As the SoCal Connected investigation discovered, those chemicals used at the illegal farms are often found in products for sale in Southern California. Earlier this year, the Los Angeles City Attorney’s Office began testing products at an illegal shop, finding a chemical that is used to thicken the turf at golf courses.

“There is no reason why in California today anybody should be risking their health by buying product from a location that isn’t properly licensed….because only the licensed locations are required to test their product,” City Attorney Mike Feuer said.

State investigators also are cracking down. During three days last week, state Bureau of Cannabis Control agents and investigators from the state Consumer Affairs department’s Cannabis Enforcement Unit served search warrants at 22 unlicensed marijuana businesses in the Los Angeles area. Agents seized $8.8 million in cannabis and cannabis products, confiscated 9,885 illegal vape pens and $128,742 in cash, the bureau said. 

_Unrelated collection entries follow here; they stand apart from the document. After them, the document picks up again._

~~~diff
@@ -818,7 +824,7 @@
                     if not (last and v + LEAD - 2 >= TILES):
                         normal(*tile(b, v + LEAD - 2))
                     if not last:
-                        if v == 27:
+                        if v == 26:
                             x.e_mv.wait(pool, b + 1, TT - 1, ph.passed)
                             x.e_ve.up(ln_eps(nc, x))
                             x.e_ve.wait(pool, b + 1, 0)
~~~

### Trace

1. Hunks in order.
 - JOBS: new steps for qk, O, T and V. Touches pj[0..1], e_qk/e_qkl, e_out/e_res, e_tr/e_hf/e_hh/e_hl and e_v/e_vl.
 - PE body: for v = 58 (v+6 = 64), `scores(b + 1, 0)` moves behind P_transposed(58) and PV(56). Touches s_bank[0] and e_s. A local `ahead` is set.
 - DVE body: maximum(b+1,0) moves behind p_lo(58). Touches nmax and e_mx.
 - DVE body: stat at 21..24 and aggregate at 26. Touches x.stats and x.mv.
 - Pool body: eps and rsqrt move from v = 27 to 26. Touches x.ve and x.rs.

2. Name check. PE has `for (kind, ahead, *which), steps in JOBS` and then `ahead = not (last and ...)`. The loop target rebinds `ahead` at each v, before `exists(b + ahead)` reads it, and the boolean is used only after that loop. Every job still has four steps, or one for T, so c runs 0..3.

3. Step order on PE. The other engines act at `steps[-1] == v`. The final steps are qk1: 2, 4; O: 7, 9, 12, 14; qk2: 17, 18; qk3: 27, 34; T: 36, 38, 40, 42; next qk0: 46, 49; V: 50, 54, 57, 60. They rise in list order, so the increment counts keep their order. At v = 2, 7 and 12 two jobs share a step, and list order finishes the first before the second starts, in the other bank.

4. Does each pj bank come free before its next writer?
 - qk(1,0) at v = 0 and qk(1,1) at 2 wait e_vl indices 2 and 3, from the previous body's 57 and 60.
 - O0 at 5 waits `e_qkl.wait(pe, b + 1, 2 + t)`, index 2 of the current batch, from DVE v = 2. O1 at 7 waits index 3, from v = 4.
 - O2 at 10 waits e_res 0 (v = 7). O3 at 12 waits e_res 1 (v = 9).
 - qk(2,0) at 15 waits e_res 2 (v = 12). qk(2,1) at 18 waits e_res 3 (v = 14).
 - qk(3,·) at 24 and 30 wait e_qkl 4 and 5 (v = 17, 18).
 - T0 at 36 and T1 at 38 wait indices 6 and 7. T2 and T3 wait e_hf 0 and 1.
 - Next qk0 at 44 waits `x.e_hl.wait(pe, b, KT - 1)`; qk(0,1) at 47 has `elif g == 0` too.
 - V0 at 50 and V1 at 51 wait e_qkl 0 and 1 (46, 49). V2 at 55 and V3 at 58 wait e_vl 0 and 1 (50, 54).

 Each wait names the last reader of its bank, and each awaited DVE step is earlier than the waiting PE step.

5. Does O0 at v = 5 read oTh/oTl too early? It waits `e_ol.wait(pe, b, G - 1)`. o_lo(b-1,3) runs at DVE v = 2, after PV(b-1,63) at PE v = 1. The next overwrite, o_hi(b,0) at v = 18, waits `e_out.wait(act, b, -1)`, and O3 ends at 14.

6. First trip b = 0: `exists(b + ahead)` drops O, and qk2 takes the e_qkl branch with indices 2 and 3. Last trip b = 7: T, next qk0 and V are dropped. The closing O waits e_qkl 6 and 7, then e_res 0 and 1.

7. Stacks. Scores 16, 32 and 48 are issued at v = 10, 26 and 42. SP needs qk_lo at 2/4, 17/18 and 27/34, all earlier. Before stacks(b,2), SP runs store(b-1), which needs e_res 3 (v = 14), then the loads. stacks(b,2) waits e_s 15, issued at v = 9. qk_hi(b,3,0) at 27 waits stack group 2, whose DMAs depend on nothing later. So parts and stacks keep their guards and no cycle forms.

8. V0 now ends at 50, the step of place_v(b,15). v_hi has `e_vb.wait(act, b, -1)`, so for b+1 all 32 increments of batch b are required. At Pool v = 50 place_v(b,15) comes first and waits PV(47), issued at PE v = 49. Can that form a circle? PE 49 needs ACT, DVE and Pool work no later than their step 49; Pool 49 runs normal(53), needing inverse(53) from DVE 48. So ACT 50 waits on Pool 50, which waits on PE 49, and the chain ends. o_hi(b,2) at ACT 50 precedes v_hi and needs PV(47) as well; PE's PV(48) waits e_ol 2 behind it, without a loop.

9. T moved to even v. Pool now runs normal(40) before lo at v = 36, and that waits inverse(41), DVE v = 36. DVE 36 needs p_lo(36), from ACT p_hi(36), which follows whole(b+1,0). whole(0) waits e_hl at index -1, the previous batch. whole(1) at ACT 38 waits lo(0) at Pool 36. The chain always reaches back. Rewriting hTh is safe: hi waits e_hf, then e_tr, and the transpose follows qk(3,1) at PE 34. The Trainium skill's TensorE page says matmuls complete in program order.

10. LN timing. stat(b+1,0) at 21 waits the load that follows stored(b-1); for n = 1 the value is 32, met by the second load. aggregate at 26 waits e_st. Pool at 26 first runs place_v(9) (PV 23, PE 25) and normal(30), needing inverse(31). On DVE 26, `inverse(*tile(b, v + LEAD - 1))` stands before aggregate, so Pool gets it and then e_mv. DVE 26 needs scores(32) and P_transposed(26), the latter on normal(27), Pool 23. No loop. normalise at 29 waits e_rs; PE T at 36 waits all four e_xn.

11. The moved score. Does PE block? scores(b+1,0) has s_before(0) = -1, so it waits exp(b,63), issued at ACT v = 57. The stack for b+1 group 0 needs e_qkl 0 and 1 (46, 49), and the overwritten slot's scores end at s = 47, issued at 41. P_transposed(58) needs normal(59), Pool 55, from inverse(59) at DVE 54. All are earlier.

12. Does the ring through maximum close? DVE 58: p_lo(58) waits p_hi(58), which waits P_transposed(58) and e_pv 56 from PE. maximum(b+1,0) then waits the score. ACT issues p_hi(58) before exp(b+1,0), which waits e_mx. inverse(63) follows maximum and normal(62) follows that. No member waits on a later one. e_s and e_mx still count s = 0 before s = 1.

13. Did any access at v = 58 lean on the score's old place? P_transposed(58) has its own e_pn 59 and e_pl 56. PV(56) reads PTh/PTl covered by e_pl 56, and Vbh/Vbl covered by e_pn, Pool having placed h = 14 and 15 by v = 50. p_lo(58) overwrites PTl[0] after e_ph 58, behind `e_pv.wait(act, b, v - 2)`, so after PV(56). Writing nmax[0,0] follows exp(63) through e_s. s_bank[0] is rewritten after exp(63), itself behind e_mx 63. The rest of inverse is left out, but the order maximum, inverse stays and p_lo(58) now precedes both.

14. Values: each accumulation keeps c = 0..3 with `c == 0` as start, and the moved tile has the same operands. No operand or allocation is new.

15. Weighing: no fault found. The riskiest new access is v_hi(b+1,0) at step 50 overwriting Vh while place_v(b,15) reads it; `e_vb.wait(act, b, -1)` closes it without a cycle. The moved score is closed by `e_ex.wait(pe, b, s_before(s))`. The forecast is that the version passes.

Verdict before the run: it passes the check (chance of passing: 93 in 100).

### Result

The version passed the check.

Bureau Chief Lori Ajax called the action a “huge success.”

“We look forward to working with local jurisdictions and law enforcement as we continue to shut down unlicensed operators in the illicit cannabis market,” Ajax said in a statement.

Five of the businesses KCET Socal Connected visited to purchase products were among those raided: 

Culver Healing Center; Save Greens, also in Culver City, which was searched twice; Westside Meds in Los Angeles; Burdank 25 Cap and Green Door in North Hollywood.

Feuer said his office has closed 150 illegal shops and has cases against hundreds of others. Meanwhile, hundreds more legal shops are waiting for approval.

“This is like any criminal enterprise,” Feuer said. “You know, it doesn’t matter what the nature of the crime is, if you shut it down in one location, it is possible it might emerge someplace else. But we’re taking every step we can to diminish the likelihood that that happens.”